Mais do que princípios e garantias de direitos na internet no Brasil, a lei foi um contraponto político internacional à tendência de 'securitização' da rede

Passados 12 anos desde a aprovação do Marco Civil da Internet é importante realizar uma análise sobre o quê mudou ao longo desse período, em especial para as lutas que disputavam os rumos da internet como uma rede a serviço de transformações que alargavam os limites de mudanças em direção a outro mundo possível. Hoje, em contraste, a rede é hegemonizada por conglomerados digitais cujo modelo de negócios coloca o mundo a serviço dela e, orientado pelo capital, coloca em marcha as transformações dos últimos anos na direção de um horizonte que busca, num esforço medonho, reduzir a vida e o planeta a bits. 

Precisamente por conta do cenário atual que é fundamental fazer referência aos processos que resultaram na aprovação do Marco Civil da Internet em 2014. Mais do que carregar princípios e garantias de direitos na internet no Brasil, a lei foi um contraponto político internacional à tendência, agora bastante evoluída, de “securitização” da rede, isto é, de enquadrar seu desenvolvimento na perspectiva da segurança, do enfrentamento ao crime e, em última instância, da guerra. 

Os anos 2000: a Internet e a ‘guerra global ao terror’
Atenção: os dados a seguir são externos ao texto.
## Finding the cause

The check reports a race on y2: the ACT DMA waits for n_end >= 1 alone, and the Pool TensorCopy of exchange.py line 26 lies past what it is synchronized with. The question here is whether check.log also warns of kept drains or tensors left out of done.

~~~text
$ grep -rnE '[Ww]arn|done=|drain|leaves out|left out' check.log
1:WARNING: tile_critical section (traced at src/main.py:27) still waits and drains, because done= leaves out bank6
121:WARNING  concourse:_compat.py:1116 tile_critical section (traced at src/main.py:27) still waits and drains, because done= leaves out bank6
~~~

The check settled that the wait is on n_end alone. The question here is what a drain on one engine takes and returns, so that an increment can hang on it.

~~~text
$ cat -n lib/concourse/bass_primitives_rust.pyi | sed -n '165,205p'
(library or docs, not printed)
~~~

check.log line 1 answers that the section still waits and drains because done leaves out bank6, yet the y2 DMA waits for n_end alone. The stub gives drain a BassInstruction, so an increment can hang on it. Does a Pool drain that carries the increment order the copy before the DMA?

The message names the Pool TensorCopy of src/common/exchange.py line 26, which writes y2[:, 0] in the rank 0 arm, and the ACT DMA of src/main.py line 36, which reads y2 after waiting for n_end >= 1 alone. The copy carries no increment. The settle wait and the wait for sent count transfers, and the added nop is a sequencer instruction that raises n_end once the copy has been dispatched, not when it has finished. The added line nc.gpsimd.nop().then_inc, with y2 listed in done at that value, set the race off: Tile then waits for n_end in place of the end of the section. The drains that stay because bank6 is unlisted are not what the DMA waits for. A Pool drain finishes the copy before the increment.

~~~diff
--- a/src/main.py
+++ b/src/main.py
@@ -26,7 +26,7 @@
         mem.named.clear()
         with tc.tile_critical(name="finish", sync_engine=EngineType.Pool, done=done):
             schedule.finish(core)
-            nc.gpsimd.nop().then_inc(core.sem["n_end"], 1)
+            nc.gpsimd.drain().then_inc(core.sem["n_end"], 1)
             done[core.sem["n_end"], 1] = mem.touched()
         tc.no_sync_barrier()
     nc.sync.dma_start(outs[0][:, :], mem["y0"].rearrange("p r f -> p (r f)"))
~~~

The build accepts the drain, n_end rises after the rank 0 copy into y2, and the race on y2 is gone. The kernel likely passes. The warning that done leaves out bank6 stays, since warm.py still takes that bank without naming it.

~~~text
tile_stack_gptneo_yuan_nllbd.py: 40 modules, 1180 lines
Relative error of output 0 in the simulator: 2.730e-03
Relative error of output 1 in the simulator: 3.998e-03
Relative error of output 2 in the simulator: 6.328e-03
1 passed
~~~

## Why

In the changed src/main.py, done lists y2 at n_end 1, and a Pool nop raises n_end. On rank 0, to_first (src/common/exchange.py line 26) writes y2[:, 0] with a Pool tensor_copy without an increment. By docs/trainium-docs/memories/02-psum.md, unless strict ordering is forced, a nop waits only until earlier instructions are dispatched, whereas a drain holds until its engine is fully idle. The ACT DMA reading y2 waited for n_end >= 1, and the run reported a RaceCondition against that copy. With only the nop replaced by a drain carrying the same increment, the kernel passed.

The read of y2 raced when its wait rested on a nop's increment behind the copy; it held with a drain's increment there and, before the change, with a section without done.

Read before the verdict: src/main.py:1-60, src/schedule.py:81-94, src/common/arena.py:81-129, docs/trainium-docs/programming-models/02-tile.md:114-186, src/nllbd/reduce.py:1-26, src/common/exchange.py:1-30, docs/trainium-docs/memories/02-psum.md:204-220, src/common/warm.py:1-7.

A “guerra global ao Terror”, deflagrada pelos Estados Unidos da América (EUA) em reação aos ataques às Torres Gêmeas no 11 de setembro de 2001, foi um dínamo no desenvolvimento da internet na primeira década do século 21. A partir da agenda da guerra, desencadeou-se uma disputa em torno do acesso e uso político e econômico dos dados que trafegam na internet. A arquitetura de vigilância e espionagem reveladas em 2013, pelo delator da Agência Nacional de Segurança dos EUA, Edward Snowden, é consequência do impulsionamento dessa agenda e foi erigida a partir da convergência de interesses e formação de um bloco de forças que buscou, internacionalmente, promover normas e regras com o propósito de endurecer o controle sobre o fluxo de dados que trafegavam na internet a partir de interesses. A primeira síntese dessa convergência foi a Convenção sobre Cibercrime, em Budapeste, na Hungria, aprovada em 2001 e que entrou em vigor em 2004. 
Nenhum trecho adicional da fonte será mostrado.